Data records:
+++++
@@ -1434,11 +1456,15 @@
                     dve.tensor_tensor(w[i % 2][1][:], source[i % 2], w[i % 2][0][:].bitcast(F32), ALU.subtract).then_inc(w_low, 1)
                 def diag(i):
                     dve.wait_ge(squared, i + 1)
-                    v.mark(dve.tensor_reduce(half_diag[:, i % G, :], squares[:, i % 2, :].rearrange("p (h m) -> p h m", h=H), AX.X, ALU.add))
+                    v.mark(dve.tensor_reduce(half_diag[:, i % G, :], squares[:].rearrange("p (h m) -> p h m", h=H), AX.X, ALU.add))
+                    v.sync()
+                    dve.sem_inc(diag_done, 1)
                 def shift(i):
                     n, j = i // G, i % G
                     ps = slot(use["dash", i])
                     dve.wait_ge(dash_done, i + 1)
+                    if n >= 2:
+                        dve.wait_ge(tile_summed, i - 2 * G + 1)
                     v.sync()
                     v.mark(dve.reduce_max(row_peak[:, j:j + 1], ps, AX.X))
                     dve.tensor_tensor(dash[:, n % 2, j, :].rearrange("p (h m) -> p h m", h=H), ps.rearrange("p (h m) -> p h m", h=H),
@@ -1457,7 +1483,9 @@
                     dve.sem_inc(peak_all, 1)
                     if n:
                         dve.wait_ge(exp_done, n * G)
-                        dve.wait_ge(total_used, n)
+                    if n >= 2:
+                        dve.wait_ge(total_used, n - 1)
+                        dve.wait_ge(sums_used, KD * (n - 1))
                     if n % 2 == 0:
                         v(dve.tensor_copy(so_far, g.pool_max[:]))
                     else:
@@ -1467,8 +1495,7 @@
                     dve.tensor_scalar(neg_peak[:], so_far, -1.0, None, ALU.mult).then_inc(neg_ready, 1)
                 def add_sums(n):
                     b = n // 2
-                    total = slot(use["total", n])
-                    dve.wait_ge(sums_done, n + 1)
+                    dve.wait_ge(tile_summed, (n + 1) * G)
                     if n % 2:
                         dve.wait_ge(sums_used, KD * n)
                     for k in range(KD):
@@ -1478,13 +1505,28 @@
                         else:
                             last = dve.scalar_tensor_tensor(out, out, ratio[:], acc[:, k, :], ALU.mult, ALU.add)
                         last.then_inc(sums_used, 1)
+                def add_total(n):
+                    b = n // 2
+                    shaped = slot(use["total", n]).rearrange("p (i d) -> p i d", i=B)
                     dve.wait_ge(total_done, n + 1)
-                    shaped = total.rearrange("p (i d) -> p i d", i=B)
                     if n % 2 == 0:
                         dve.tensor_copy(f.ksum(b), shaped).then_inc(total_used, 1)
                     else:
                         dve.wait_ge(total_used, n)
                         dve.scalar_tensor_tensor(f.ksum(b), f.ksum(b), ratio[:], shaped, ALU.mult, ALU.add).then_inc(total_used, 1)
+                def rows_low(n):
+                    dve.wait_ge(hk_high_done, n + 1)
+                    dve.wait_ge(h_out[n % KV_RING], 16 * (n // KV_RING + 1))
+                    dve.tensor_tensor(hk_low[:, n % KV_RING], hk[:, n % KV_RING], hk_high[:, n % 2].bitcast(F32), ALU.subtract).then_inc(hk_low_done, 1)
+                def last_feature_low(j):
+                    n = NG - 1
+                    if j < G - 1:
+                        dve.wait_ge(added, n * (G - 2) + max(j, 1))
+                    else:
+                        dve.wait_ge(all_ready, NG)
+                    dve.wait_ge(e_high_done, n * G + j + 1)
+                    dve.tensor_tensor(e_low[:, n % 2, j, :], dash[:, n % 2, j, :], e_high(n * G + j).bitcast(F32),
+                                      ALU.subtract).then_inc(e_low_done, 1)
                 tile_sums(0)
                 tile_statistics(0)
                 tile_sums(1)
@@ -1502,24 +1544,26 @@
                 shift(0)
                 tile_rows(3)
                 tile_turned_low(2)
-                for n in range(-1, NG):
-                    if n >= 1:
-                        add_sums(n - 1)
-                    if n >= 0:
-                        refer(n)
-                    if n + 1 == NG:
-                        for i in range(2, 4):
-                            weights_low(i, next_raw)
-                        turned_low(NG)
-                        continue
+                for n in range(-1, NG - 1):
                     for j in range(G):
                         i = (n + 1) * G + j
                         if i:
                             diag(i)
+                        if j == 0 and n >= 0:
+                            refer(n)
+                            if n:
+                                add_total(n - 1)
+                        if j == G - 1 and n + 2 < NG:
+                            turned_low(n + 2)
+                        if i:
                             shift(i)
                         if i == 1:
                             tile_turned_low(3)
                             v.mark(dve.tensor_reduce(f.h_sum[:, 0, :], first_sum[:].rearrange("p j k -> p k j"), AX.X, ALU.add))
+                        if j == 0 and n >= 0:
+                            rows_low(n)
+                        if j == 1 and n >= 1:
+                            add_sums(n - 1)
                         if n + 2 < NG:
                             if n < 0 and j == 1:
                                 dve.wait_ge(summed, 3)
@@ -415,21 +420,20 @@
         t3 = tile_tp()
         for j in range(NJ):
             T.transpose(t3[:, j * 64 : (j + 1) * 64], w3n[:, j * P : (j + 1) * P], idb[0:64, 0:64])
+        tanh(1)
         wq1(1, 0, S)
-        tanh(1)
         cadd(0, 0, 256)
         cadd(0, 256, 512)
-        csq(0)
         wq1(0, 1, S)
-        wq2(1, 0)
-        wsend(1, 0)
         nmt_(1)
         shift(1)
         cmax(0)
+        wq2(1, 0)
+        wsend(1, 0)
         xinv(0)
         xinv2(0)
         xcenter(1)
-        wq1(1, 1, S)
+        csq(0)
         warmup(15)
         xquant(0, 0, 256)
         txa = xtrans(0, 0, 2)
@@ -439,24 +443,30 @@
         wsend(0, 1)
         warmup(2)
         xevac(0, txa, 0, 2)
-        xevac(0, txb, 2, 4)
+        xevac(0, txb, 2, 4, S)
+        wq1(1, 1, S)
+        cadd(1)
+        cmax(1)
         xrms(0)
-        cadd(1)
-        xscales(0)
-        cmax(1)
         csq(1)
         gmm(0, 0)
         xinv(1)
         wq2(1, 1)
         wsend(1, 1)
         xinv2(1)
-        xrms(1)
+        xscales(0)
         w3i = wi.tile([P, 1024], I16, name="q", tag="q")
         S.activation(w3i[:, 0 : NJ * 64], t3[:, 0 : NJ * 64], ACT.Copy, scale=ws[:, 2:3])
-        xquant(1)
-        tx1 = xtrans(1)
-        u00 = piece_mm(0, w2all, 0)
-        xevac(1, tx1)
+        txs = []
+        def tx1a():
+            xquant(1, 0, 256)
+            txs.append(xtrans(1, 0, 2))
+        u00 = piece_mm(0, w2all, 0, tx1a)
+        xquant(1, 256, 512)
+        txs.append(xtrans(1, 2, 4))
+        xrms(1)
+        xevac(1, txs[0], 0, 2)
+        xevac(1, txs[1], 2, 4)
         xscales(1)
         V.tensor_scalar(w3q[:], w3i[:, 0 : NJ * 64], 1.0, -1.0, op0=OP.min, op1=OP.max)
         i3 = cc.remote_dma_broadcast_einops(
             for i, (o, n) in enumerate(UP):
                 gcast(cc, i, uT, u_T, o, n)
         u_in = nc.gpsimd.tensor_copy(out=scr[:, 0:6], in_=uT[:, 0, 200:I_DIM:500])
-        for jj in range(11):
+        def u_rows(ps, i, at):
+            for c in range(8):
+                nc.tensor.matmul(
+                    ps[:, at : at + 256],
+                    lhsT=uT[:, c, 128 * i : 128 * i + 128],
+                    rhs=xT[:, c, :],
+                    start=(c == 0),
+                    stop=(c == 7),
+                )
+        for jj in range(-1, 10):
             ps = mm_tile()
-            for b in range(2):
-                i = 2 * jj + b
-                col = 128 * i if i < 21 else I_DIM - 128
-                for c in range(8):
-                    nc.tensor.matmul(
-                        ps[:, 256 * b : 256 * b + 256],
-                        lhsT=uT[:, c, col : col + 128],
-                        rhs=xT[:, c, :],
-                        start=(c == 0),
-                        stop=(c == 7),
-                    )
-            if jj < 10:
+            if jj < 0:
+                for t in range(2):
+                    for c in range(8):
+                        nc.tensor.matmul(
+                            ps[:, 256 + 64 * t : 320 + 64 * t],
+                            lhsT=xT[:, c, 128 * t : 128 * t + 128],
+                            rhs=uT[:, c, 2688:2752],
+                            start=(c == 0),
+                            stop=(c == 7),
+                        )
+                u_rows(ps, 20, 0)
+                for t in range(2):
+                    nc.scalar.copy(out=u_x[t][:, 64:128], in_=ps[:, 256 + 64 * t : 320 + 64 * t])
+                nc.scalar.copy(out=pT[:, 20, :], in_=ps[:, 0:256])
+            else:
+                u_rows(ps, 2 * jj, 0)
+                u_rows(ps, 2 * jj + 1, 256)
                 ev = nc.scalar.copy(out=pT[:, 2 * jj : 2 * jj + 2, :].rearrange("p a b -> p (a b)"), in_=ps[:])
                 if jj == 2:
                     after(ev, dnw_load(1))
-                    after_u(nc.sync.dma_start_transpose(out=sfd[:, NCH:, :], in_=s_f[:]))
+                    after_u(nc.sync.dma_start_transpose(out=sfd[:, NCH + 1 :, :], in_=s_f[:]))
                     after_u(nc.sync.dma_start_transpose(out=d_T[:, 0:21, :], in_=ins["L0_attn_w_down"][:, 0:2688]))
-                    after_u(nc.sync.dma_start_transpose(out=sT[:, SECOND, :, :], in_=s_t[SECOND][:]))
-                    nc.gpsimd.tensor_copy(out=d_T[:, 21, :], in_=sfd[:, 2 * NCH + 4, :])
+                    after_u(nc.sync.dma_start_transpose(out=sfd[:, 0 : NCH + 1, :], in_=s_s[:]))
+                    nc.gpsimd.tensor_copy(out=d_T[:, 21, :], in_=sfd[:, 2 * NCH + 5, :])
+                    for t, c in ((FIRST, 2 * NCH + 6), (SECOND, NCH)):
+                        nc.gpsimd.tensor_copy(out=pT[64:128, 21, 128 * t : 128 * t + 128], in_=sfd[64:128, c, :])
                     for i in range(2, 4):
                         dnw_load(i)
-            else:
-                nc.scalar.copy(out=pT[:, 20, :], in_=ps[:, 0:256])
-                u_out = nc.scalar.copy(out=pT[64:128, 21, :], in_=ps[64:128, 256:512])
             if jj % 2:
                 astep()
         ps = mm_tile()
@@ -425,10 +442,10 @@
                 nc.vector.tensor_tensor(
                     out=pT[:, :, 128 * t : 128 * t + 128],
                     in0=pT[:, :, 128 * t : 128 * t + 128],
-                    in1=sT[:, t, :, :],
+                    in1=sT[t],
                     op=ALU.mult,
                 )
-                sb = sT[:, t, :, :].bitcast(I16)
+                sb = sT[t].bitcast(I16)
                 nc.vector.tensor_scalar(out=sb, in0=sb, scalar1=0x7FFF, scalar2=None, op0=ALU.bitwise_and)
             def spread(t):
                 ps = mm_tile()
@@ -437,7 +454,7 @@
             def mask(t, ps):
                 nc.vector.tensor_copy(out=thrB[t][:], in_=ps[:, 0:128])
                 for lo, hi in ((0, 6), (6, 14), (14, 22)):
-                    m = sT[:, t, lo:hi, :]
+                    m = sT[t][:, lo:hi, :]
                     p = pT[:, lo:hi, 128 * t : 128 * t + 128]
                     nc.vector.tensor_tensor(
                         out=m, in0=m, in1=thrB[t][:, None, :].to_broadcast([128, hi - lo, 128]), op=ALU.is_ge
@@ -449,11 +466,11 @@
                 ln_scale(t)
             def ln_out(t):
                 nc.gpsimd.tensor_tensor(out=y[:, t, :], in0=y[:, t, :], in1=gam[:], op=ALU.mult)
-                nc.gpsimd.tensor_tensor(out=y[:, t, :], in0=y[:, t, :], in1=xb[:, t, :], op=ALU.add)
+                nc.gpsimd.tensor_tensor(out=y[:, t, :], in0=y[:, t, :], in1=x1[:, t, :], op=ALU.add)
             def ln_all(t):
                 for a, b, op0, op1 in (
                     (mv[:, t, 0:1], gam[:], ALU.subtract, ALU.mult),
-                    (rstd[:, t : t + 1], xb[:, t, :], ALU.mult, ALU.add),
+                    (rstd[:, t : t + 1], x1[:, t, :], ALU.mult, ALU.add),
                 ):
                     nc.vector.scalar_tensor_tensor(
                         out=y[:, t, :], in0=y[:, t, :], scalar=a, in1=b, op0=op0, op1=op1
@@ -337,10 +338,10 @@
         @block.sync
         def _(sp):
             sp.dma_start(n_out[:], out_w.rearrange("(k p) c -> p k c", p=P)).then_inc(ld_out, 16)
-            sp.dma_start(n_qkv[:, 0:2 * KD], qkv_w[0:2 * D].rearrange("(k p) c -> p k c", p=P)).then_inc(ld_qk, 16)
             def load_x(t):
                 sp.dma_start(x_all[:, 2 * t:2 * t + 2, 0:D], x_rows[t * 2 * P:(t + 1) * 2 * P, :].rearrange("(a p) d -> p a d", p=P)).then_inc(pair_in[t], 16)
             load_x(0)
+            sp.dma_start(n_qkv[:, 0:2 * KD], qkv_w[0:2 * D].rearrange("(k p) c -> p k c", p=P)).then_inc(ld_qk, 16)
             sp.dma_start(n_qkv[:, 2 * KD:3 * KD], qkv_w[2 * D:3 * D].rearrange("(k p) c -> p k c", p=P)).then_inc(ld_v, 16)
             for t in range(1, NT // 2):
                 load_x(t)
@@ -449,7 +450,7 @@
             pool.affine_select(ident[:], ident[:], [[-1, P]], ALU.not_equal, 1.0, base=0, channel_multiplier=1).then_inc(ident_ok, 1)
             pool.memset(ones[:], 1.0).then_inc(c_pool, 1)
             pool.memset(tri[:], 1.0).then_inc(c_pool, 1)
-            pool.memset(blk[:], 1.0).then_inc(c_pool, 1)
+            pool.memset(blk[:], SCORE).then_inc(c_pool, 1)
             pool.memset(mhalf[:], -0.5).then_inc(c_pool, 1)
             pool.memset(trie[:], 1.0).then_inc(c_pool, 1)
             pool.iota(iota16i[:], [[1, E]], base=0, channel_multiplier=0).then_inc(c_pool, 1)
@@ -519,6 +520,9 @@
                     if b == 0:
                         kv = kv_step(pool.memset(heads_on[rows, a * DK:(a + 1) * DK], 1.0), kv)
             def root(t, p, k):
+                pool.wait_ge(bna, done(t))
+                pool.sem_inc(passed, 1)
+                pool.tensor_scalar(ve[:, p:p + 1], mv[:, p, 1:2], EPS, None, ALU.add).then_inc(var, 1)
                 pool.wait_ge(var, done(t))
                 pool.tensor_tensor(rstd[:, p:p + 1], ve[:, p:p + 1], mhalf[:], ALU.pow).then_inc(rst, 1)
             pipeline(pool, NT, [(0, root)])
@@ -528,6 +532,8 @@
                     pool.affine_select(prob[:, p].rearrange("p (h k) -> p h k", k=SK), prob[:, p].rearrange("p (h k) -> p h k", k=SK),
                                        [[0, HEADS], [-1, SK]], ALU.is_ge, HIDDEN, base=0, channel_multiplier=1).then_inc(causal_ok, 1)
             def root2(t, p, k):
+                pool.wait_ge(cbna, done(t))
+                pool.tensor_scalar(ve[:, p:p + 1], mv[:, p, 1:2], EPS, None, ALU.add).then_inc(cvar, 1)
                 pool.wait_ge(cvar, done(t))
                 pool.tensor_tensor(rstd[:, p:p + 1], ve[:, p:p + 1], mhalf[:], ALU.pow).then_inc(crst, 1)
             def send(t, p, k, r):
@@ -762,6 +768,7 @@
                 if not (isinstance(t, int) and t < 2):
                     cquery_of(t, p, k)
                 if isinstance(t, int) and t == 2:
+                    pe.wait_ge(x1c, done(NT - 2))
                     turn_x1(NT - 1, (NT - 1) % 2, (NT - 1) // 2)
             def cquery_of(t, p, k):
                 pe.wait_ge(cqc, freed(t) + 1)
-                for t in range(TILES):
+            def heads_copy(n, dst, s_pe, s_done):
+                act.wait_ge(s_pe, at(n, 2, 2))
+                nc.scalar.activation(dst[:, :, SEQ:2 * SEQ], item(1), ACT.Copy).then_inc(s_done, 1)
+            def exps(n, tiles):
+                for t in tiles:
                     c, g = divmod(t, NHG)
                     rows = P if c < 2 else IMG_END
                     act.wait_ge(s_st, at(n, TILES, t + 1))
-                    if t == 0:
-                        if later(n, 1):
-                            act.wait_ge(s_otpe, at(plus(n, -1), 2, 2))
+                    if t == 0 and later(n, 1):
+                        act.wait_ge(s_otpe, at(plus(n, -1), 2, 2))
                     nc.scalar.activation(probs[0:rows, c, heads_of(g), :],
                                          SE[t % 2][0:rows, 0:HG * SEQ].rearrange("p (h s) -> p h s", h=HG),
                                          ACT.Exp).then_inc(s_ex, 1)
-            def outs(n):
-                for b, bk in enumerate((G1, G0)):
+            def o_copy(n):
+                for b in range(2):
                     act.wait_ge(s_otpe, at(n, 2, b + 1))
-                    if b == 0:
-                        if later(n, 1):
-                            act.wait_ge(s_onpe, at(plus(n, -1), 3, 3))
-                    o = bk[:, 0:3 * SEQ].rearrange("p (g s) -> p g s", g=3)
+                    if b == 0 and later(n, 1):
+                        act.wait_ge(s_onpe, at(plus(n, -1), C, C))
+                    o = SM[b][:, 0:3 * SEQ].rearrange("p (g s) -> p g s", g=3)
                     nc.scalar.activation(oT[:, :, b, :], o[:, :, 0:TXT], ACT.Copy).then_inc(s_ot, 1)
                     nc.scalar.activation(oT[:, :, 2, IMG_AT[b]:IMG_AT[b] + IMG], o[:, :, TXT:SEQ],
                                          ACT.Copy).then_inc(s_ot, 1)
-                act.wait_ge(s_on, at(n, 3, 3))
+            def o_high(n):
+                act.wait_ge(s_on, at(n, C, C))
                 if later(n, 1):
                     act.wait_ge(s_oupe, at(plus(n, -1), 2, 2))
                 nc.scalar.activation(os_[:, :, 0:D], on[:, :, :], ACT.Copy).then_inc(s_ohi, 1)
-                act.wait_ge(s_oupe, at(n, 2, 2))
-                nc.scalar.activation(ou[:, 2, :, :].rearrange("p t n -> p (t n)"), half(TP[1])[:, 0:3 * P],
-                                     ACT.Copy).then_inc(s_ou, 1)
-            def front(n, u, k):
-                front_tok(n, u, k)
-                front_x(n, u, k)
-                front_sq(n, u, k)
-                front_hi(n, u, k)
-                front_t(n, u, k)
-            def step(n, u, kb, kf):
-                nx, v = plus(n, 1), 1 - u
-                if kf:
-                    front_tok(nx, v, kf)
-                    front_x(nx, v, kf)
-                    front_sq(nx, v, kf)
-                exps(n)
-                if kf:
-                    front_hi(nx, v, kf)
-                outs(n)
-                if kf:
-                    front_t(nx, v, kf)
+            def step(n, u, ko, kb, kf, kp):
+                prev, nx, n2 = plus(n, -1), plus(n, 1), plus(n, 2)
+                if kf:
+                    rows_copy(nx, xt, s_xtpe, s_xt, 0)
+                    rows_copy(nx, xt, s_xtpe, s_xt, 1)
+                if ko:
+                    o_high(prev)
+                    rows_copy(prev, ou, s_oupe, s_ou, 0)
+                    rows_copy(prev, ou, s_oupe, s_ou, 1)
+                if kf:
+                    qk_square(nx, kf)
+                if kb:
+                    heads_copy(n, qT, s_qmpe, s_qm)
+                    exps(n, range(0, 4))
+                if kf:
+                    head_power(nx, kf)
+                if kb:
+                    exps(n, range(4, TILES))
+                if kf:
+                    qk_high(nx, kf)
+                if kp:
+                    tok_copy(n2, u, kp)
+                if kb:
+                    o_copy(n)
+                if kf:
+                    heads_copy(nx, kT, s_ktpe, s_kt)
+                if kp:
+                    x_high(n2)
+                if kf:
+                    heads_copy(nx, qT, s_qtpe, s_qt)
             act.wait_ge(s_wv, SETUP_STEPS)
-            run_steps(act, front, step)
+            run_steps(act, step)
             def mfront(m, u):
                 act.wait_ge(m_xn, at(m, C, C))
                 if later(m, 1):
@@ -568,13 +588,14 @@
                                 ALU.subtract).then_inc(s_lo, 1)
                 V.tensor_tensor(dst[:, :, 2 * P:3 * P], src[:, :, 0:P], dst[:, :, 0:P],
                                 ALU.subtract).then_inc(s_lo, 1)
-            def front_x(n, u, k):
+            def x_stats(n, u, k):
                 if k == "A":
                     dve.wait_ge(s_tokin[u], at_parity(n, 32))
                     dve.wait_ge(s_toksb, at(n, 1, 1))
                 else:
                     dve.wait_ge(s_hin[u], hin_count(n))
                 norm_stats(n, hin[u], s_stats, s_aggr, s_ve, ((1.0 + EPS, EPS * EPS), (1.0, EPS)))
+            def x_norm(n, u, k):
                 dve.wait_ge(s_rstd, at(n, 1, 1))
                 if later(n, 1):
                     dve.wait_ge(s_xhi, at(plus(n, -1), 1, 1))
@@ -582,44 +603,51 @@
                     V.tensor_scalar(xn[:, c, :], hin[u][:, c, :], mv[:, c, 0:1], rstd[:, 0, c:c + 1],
+++++
■ Task prompt
Take the lines above from the first through the one containing "squares[:, i %" and reproduce them exactly; include nothing else.

■ Solution below
@@ -1434,11 +1456,15 @@
                     dve.tensor_tensor(w[i % 2][1][:], source[i % 2], w[i % 2][0][:].bitcast(F32), ALU.subtract).then_inc(w_low, 1)
                 def diag(i):
                     dve.wait_ge(squared, i + 1)
-                    v.mark(dve.tensor_reduce(half_diag[:, i % G, :], squares[:, i % 2, :].rearrange("p (h m) -> p h m", h=H), AX.X, ALU.add))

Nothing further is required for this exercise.